▶ [PROBLEM DETAILS]
Of all the entries below, only the lines from the one with "80% / 51% / 66% |" up to and including the one with "### What was expected?" are to be duplicated exactly.

▶ [DATA LISTING]

◇ ◇ ◇ ◇ ◇

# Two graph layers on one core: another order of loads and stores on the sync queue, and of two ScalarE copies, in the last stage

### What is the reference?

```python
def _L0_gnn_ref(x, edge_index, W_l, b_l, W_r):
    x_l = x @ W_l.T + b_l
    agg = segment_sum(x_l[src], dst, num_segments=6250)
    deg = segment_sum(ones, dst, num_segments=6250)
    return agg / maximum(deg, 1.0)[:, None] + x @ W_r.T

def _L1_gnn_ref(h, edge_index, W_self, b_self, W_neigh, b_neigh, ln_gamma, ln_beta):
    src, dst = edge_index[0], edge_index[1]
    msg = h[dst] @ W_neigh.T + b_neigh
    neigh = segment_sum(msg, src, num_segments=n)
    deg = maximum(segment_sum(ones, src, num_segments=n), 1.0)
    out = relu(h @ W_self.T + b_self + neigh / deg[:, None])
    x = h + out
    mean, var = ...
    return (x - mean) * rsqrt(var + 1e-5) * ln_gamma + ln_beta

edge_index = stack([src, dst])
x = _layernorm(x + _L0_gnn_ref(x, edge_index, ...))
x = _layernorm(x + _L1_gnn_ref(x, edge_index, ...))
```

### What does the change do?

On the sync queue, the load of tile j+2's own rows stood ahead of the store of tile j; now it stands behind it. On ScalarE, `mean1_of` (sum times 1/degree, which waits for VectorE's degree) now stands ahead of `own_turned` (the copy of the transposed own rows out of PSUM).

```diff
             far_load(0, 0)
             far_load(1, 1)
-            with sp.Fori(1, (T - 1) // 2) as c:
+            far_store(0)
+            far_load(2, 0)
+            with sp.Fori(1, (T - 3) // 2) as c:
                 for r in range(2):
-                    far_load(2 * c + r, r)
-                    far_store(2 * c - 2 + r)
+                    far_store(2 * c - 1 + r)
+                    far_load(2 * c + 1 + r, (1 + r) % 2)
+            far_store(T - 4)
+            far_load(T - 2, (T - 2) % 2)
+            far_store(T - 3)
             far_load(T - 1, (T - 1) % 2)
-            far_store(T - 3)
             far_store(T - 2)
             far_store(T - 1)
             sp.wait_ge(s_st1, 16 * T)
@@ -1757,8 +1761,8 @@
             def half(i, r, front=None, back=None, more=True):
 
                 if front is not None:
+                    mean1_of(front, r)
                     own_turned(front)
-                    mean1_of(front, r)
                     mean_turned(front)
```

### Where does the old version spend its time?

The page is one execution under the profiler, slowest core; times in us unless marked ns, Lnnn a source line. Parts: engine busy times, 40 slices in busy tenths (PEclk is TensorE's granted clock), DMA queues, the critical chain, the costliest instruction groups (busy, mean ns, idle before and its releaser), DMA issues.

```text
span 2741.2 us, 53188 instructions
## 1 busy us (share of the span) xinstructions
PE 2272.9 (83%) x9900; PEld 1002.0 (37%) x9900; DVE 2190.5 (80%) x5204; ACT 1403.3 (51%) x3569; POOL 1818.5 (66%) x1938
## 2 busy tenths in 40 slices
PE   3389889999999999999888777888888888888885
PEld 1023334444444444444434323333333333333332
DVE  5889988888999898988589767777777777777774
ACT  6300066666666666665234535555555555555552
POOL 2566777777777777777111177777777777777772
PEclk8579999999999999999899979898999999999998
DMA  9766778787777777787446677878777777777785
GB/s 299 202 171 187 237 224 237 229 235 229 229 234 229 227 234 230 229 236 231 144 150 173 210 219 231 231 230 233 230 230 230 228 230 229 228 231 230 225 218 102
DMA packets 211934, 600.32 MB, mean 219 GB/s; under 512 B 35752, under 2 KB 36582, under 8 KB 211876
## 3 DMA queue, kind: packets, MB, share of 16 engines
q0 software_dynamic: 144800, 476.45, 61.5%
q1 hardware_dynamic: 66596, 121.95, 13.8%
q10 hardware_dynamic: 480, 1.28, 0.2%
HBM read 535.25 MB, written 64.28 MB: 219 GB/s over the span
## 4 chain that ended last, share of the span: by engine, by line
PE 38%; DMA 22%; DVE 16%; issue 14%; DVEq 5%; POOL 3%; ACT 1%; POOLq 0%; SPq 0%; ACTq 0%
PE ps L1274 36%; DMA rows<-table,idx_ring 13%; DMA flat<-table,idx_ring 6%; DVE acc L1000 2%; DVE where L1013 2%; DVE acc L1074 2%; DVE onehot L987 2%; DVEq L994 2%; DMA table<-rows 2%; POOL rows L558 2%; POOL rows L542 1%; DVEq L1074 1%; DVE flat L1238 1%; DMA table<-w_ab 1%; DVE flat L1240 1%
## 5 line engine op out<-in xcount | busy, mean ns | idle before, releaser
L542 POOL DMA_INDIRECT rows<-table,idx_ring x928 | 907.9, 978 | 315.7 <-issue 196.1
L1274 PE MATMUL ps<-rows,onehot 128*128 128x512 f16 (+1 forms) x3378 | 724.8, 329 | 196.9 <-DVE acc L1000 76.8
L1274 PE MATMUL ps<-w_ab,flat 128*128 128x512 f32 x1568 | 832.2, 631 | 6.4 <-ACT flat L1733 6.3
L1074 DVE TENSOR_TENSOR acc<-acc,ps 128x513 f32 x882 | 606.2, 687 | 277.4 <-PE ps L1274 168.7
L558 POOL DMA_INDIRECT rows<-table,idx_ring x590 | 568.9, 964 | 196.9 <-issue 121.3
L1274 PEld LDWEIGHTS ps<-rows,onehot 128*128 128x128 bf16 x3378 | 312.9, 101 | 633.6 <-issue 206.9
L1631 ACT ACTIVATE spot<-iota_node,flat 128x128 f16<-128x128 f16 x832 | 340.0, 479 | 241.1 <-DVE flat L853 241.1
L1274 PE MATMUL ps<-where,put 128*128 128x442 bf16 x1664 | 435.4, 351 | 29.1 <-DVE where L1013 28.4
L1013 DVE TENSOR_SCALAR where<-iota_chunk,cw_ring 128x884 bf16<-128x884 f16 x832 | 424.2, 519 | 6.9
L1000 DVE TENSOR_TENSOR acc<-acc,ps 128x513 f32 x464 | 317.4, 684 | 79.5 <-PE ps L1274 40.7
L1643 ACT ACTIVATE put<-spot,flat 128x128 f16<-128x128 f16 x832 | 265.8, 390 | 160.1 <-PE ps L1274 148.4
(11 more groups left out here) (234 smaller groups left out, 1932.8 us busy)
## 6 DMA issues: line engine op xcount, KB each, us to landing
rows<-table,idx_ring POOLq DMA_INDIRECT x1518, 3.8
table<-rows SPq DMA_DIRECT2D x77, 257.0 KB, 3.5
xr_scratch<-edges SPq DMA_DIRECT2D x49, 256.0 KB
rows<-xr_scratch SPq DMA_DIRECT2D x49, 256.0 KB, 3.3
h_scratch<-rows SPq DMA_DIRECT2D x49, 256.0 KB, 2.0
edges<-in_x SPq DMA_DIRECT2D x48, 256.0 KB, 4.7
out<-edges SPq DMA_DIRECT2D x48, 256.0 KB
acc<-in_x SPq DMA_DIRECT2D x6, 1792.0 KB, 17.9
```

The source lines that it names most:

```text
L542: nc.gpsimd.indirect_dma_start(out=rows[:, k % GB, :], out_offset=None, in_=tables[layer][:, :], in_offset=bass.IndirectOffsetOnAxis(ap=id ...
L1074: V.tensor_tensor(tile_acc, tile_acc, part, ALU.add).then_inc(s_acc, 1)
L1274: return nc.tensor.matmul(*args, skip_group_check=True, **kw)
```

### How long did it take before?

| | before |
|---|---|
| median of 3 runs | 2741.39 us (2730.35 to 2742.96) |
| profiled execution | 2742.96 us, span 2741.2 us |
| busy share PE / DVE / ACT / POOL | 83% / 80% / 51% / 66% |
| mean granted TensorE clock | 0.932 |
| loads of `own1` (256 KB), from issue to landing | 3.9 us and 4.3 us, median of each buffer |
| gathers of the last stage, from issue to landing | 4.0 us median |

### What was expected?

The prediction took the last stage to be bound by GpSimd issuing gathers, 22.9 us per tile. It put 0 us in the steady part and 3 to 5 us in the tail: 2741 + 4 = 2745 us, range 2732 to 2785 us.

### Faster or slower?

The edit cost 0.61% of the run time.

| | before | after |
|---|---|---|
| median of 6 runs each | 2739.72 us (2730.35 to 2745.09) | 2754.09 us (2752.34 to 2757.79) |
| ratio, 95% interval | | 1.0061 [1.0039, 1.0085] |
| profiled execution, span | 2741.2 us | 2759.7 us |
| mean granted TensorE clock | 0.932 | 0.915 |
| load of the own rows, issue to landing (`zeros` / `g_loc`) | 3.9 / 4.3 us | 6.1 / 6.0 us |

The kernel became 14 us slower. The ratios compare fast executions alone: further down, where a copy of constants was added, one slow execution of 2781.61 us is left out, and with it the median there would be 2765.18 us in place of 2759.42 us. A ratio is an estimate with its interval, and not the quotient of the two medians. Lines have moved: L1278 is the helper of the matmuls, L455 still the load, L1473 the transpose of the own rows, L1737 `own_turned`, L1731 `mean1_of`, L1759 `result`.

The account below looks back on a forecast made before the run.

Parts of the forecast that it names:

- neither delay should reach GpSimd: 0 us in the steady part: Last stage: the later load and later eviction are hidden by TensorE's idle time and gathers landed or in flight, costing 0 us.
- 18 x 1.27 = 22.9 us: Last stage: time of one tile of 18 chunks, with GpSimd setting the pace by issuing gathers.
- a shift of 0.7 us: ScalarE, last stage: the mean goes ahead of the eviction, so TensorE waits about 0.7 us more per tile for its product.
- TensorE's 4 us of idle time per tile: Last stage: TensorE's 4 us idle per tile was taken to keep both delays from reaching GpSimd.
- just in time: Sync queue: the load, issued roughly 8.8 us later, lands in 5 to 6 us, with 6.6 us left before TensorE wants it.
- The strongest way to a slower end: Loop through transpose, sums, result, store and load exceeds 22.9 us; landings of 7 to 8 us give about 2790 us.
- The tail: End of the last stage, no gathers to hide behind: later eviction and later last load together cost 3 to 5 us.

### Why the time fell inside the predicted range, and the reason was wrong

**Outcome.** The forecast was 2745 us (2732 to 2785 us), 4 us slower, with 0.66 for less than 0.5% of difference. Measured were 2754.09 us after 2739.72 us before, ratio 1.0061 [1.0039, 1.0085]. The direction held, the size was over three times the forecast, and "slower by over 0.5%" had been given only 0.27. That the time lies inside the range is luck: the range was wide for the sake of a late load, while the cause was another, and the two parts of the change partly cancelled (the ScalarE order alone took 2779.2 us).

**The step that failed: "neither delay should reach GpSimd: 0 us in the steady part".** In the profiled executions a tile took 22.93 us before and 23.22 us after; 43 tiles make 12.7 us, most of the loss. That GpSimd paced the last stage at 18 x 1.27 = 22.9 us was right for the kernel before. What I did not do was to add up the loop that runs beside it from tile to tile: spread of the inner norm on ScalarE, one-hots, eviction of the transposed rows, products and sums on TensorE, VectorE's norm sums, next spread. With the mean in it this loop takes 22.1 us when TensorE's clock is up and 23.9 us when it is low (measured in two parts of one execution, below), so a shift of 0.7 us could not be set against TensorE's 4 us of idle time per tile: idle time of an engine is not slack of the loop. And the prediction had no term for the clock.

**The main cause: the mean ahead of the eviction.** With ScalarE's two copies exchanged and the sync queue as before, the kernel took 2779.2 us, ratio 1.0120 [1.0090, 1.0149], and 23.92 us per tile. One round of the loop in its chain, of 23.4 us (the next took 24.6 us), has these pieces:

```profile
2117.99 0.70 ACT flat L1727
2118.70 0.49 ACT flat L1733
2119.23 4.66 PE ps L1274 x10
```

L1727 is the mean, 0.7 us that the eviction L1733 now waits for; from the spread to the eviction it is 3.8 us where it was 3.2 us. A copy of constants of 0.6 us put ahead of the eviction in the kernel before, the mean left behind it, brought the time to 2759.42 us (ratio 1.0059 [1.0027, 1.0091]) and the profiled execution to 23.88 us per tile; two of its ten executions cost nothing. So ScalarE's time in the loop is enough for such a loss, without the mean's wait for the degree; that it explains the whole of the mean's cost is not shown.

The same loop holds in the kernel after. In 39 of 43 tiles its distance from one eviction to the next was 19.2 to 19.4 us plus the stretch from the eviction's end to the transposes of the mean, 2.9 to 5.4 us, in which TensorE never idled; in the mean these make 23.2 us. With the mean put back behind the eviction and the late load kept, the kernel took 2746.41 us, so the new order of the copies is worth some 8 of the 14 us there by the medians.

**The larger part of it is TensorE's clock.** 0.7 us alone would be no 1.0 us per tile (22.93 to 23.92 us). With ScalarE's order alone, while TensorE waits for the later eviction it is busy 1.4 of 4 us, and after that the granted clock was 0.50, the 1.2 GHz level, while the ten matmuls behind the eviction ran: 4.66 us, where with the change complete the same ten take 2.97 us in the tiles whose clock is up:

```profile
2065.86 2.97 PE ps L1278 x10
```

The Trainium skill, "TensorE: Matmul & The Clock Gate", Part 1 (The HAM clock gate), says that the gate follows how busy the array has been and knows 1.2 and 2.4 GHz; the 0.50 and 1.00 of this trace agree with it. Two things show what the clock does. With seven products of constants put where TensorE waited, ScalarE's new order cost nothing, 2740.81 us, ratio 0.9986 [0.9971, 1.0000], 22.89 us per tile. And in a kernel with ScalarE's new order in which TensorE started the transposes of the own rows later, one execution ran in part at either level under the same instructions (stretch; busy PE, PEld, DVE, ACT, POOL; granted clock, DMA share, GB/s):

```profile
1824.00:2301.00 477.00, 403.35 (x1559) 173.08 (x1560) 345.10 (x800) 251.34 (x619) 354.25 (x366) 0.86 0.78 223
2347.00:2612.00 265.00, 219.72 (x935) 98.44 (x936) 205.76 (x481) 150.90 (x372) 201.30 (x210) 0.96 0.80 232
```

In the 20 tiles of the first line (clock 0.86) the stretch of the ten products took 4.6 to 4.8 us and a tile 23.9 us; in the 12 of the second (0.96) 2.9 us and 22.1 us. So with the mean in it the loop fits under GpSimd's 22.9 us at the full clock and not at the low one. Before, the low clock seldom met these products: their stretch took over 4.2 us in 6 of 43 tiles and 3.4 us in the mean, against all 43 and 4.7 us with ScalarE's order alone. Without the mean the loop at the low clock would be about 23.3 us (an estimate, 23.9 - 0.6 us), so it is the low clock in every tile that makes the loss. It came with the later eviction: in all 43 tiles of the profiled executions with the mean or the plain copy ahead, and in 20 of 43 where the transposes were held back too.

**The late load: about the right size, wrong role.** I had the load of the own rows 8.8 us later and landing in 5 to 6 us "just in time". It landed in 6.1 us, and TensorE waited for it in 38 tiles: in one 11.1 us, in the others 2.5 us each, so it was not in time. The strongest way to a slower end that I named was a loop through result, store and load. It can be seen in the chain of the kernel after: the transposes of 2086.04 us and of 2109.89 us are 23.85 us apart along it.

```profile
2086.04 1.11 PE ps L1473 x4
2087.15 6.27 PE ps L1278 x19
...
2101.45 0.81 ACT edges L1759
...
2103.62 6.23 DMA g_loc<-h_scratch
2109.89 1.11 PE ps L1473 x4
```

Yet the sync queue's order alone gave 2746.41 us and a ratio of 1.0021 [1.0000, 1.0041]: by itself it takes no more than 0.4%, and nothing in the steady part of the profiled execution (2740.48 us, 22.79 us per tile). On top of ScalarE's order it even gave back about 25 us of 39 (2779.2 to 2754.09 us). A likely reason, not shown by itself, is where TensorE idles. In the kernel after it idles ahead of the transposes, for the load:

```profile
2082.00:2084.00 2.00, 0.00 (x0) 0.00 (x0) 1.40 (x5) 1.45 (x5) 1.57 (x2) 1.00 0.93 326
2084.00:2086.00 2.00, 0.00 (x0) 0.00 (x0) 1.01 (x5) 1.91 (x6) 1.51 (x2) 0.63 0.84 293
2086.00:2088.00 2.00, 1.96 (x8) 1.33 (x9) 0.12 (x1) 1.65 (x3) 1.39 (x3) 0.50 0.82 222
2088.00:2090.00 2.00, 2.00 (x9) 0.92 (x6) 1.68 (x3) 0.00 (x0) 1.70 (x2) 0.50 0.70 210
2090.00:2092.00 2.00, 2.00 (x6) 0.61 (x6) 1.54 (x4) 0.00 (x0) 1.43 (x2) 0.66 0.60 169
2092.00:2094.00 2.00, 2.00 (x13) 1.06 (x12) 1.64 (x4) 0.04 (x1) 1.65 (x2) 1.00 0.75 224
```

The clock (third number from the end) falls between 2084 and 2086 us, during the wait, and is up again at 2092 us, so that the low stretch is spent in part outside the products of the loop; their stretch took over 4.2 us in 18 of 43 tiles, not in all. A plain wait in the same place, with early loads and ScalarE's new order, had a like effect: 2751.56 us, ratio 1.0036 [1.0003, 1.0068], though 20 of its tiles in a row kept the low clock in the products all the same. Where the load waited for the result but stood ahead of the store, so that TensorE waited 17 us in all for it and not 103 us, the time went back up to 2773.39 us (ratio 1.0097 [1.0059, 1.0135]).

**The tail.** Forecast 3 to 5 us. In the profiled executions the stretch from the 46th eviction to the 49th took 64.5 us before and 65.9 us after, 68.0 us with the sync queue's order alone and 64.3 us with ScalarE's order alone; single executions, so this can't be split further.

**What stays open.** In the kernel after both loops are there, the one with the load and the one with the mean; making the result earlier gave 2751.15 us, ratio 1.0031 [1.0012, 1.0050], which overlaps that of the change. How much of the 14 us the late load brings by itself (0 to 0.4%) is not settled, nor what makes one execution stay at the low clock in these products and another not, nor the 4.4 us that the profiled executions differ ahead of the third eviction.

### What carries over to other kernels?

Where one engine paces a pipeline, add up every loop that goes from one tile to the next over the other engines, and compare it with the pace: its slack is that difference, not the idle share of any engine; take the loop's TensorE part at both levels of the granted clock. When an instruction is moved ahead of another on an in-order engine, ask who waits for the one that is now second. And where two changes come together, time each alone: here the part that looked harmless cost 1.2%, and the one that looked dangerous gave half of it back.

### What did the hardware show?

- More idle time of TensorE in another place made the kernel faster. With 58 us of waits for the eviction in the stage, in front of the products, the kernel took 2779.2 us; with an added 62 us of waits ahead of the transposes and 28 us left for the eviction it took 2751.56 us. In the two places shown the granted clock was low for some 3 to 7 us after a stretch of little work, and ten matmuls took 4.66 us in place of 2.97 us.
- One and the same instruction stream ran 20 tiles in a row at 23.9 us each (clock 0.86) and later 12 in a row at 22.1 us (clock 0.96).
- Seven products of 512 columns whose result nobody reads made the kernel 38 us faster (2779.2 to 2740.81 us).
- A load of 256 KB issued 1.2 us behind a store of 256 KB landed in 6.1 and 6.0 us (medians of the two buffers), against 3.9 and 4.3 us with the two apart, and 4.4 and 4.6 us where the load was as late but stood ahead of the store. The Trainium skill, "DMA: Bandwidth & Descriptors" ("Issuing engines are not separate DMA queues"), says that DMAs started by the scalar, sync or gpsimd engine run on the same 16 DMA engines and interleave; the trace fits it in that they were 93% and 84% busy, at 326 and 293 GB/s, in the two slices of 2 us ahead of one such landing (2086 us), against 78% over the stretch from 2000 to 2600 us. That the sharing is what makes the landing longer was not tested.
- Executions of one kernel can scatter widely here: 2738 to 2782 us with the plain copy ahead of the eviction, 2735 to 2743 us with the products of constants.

◇ ◇ ◇ ◇ ◇

▶ [EXERCISE ANSWER]
| busy share PE / DVE / ACT / POOL | 83% / 80% / 51% / 66% |
| mean granted TensorE clock | 0.932 |
| loads of `own1` (256 KB), from issue to landing | 3.9 us and 4.3 us, median of each buffer |
| gathers of the last stage, from issue to landing | 4.0 us median |

### What was expected?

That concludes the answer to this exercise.